What you are asked to do:
For this exercise, copy out each line of the material below that includes "asarray".
Task material section start
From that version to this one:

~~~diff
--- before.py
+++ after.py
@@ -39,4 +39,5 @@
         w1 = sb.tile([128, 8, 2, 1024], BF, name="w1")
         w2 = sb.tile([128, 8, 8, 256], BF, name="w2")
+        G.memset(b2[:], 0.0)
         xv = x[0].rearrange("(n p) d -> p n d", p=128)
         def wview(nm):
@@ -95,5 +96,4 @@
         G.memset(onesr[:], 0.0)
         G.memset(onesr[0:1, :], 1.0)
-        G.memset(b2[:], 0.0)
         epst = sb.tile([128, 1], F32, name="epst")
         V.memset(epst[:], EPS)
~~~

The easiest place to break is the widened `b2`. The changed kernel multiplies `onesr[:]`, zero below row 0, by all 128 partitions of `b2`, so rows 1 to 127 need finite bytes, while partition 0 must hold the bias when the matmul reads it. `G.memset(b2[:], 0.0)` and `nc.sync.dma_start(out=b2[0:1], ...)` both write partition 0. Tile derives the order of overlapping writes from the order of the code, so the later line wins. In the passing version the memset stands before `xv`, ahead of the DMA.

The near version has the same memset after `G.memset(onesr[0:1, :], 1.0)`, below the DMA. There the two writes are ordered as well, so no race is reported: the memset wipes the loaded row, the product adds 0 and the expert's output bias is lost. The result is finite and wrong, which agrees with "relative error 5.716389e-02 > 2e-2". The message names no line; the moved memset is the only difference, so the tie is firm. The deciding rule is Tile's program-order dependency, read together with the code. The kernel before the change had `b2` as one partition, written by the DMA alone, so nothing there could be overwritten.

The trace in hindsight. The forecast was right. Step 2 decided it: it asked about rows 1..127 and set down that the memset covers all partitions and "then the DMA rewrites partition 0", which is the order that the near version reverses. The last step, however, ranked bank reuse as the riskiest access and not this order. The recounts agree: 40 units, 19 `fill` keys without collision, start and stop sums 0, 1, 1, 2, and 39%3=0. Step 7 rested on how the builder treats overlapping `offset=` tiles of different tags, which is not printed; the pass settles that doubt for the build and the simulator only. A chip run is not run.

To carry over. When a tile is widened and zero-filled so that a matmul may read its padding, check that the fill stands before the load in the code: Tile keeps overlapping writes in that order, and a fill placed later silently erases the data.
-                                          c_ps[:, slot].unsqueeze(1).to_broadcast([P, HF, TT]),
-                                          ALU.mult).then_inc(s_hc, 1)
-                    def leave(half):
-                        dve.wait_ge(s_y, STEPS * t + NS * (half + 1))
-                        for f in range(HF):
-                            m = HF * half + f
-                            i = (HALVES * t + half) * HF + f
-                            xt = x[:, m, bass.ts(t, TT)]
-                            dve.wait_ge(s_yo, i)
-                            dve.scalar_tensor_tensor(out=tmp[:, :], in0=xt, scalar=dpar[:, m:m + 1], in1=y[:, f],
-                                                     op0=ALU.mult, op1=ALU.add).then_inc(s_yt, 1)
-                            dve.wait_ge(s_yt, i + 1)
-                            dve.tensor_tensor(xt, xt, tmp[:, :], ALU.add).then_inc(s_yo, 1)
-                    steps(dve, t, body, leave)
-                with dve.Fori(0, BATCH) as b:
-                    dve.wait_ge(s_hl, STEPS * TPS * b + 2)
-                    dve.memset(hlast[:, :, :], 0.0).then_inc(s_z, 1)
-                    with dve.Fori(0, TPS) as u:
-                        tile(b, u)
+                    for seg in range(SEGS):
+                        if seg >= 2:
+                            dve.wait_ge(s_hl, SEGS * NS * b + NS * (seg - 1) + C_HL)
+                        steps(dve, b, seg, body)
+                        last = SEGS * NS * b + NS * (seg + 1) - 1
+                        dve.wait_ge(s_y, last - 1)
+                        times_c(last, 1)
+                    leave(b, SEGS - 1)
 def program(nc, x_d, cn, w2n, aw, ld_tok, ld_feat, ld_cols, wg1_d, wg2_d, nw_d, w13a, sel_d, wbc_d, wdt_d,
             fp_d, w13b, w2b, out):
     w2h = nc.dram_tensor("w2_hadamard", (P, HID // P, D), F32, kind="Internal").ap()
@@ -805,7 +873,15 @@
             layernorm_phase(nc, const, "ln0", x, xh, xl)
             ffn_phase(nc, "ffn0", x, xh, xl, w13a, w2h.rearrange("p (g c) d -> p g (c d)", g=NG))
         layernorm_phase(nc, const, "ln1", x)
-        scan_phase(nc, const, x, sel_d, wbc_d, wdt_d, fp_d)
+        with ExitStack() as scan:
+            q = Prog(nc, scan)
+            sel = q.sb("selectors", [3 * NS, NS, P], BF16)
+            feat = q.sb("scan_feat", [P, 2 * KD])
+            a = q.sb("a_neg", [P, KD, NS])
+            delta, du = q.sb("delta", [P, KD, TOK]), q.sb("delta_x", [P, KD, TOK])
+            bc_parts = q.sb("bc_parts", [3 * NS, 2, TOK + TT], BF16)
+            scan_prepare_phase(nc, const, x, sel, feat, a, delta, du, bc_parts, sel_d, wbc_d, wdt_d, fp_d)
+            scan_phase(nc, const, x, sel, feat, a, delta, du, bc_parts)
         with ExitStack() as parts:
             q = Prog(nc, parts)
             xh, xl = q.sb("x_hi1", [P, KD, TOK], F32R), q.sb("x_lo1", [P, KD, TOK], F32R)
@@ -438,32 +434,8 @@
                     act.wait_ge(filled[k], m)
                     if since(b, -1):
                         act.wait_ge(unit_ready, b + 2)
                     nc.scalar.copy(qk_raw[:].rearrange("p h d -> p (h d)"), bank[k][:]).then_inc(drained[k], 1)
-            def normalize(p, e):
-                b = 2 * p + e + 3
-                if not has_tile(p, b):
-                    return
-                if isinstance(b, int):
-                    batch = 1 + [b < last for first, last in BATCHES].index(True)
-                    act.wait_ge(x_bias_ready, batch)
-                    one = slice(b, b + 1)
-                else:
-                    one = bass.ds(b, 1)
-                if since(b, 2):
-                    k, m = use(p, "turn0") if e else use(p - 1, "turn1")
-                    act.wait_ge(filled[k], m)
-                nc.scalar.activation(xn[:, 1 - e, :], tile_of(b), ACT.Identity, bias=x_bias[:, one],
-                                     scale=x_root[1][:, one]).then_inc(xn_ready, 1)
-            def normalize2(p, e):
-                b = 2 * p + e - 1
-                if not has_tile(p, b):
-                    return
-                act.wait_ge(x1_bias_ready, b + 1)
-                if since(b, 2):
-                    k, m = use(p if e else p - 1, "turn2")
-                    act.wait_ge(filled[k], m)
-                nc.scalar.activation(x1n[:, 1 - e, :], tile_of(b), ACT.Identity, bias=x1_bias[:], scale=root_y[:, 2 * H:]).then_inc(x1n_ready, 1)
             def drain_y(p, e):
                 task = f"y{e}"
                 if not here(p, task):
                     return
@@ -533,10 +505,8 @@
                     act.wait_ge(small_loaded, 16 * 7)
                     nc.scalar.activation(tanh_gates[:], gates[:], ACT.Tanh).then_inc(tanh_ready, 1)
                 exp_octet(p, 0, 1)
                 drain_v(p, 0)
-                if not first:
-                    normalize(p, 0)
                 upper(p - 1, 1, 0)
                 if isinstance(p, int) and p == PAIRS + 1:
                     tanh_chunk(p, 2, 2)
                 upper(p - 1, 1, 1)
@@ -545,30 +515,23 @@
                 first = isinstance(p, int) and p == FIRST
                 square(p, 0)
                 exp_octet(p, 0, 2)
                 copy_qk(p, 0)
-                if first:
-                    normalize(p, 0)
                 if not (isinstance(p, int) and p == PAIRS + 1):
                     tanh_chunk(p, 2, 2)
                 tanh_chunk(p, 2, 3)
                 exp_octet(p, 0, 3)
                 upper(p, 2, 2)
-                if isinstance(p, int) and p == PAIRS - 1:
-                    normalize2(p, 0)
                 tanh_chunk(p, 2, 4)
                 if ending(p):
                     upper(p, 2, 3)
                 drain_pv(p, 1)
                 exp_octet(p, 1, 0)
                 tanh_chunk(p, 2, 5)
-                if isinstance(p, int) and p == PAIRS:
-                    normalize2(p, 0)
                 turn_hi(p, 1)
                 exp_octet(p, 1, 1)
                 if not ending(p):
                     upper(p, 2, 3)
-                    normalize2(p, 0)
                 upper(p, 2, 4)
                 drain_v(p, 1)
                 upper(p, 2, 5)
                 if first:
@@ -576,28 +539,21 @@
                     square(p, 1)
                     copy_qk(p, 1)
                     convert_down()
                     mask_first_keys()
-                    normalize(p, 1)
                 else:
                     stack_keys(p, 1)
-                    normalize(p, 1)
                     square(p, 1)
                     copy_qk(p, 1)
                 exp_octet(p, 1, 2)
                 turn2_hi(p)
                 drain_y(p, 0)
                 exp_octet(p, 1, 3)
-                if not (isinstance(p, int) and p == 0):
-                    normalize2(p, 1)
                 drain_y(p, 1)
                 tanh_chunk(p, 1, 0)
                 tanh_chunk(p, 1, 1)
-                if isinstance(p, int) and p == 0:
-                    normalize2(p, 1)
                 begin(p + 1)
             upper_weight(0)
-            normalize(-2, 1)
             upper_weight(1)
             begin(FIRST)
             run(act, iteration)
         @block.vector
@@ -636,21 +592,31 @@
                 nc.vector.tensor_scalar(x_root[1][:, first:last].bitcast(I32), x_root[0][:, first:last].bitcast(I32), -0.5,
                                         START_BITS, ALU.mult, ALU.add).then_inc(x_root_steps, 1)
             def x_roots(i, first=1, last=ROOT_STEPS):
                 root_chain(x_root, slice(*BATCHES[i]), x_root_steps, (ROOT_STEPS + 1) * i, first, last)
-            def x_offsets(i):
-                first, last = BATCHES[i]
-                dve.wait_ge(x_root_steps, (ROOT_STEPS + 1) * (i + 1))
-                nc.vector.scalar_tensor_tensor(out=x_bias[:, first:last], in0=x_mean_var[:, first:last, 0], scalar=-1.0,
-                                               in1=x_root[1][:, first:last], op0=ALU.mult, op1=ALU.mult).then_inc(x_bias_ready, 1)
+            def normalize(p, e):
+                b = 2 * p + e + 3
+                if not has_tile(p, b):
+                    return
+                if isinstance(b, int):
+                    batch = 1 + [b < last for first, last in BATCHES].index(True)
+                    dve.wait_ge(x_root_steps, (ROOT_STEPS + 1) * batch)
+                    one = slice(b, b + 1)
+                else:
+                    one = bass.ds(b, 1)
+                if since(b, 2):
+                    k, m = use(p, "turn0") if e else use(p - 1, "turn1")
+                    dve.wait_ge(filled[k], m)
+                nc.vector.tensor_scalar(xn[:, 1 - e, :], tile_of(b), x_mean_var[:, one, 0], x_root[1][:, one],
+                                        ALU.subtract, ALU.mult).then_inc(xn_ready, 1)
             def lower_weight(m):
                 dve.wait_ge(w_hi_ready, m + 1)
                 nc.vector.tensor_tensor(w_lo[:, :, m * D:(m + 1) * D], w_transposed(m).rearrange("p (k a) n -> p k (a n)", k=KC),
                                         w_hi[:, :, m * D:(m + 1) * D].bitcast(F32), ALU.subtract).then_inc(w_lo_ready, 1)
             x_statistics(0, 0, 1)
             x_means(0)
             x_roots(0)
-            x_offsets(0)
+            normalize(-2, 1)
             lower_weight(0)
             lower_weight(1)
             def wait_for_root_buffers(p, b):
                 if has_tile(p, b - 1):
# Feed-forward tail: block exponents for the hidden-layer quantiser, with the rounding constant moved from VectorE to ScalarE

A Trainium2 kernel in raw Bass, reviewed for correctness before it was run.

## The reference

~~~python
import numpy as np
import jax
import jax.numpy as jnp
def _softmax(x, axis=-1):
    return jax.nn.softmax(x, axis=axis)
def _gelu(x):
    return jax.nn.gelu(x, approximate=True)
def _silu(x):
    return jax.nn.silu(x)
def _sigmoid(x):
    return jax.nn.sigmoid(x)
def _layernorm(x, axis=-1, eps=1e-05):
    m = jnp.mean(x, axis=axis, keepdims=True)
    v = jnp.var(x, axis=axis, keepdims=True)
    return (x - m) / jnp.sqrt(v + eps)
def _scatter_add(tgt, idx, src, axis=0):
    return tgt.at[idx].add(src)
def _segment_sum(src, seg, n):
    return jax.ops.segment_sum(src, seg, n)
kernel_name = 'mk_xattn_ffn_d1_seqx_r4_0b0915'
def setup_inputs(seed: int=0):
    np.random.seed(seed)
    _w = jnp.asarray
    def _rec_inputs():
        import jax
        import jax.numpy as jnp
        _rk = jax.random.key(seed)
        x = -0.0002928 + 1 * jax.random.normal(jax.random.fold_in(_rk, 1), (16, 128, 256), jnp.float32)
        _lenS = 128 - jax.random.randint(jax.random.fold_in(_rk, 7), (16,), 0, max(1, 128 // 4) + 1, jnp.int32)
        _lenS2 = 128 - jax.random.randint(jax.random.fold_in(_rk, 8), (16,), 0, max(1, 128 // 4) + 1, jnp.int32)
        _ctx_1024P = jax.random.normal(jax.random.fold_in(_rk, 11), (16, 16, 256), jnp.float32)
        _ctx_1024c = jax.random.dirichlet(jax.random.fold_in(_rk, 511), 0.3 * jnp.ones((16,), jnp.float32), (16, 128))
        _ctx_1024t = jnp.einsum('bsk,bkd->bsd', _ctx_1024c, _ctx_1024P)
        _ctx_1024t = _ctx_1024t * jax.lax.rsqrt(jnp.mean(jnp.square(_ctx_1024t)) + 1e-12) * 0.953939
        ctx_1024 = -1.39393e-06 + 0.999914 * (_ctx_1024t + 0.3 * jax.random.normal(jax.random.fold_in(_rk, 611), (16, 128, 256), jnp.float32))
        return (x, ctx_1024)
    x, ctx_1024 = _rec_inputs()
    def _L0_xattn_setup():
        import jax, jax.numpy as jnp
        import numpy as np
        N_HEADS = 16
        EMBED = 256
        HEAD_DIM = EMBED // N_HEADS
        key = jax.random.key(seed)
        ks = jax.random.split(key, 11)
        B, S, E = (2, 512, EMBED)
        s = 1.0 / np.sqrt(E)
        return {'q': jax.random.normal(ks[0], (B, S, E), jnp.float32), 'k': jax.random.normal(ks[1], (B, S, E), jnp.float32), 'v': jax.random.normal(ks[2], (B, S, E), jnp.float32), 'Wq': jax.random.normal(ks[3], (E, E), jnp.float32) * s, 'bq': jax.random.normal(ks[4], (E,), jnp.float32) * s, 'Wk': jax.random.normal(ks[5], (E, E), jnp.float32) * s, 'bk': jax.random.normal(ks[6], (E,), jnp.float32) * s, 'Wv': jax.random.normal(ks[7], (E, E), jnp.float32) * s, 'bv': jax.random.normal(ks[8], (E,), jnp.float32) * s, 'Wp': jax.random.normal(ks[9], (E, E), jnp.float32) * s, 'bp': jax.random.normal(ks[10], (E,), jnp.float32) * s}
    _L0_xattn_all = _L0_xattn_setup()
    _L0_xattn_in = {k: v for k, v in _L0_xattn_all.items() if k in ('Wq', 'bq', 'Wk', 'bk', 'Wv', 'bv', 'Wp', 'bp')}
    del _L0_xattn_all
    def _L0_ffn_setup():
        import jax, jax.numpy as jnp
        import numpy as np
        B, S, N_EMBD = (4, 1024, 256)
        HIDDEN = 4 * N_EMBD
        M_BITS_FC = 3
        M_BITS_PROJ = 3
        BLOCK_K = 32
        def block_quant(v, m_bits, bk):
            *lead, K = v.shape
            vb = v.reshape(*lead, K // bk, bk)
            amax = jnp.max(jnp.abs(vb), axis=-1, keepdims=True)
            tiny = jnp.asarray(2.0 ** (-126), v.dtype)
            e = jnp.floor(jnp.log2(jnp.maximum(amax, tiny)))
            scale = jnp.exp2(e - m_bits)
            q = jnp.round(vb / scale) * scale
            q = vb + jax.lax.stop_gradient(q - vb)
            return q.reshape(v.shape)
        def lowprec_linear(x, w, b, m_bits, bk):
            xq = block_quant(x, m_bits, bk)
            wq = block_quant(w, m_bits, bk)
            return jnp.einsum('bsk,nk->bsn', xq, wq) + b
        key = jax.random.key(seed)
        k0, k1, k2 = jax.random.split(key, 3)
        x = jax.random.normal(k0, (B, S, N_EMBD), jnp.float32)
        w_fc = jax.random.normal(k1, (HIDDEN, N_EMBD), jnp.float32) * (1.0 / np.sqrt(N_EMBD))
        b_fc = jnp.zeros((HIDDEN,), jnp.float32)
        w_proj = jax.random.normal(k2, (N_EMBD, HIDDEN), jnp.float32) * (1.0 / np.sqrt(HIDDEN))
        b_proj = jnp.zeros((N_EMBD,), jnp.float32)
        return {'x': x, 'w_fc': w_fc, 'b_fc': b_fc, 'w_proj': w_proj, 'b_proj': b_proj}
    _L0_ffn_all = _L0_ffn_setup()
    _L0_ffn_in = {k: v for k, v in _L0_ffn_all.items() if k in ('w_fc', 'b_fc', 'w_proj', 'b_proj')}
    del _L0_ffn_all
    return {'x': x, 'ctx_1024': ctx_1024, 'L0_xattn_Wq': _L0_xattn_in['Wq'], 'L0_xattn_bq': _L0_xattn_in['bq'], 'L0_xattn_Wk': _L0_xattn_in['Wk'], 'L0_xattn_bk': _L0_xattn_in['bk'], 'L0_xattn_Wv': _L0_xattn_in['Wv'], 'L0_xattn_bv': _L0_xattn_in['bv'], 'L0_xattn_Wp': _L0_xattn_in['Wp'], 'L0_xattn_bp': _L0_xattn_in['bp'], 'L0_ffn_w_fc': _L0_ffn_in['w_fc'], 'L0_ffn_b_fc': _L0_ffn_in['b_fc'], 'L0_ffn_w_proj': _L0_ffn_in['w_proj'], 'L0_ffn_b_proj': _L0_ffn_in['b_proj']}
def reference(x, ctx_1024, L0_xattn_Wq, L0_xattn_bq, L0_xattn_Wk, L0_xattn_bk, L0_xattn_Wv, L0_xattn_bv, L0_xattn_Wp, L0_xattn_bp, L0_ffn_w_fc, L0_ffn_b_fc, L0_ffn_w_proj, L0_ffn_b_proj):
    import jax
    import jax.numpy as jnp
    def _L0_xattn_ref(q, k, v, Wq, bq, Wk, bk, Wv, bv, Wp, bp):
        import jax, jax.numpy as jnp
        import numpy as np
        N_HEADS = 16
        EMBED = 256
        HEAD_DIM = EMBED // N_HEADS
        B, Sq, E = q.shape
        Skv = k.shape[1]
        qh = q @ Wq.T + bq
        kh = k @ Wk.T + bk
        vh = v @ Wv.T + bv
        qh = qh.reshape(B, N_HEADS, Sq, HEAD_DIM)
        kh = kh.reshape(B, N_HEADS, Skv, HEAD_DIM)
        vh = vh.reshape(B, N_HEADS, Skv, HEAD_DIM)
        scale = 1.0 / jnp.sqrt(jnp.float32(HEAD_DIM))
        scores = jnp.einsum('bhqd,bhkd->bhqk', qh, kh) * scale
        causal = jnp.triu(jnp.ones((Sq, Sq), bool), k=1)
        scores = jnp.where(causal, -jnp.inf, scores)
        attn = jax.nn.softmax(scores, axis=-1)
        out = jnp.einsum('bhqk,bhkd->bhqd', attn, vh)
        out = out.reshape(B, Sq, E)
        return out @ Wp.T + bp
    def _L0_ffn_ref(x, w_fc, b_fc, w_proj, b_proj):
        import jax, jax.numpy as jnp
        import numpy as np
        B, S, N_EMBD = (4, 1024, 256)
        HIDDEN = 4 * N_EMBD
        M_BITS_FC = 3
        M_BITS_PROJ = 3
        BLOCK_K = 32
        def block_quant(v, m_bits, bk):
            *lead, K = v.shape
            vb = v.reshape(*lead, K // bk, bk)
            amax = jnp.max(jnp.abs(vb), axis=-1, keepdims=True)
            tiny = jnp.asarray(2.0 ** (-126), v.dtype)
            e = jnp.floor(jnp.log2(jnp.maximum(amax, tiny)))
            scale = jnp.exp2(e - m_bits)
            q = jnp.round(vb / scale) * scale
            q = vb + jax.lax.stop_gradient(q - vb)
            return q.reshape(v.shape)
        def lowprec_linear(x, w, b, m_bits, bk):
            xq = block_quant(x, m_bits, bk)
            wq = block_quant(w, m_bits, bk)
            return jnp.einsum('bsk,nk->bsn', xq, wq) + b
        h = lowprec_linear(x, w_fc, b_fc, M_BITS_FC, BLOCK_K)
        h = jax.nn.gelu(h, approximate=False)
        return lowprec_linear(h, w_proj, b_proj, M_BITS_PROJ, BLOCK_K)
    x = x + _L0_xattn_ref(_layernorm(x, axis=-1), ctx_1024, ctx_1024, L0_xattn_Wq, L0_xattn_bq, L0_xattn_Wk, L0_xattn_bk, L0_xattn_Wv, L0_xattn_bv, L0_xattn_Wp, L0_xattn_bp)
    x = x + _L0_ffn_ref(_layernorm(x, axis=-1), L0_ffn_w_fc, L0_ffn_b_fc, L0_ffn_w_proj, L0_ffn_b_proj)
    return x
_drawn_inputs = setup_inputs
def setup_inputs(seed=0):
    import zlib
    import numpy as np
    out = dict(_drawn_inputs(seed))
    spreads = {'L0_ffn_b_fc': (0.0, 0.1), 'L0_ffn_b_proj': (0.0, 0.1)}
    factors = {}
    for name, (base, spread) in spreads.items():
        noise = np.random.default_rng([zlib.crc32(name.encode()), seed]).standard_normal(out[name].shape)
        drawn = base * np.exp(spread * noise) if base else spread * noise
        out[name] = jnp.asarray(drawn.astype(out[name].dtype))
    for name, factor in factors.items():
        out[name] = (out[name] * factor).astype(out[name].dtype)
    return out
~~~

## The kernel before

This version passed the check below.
Task material section end
Task output:
    _w = jnp.asarray
            tiny = jnp.asarray(2.0 ** (-126), v.dtype)
            tiny = jnp.asarray(2.0 ** (-126), v.dtype)
        out[name] = jnp.asarray(drawn.astype(out[name].dtype))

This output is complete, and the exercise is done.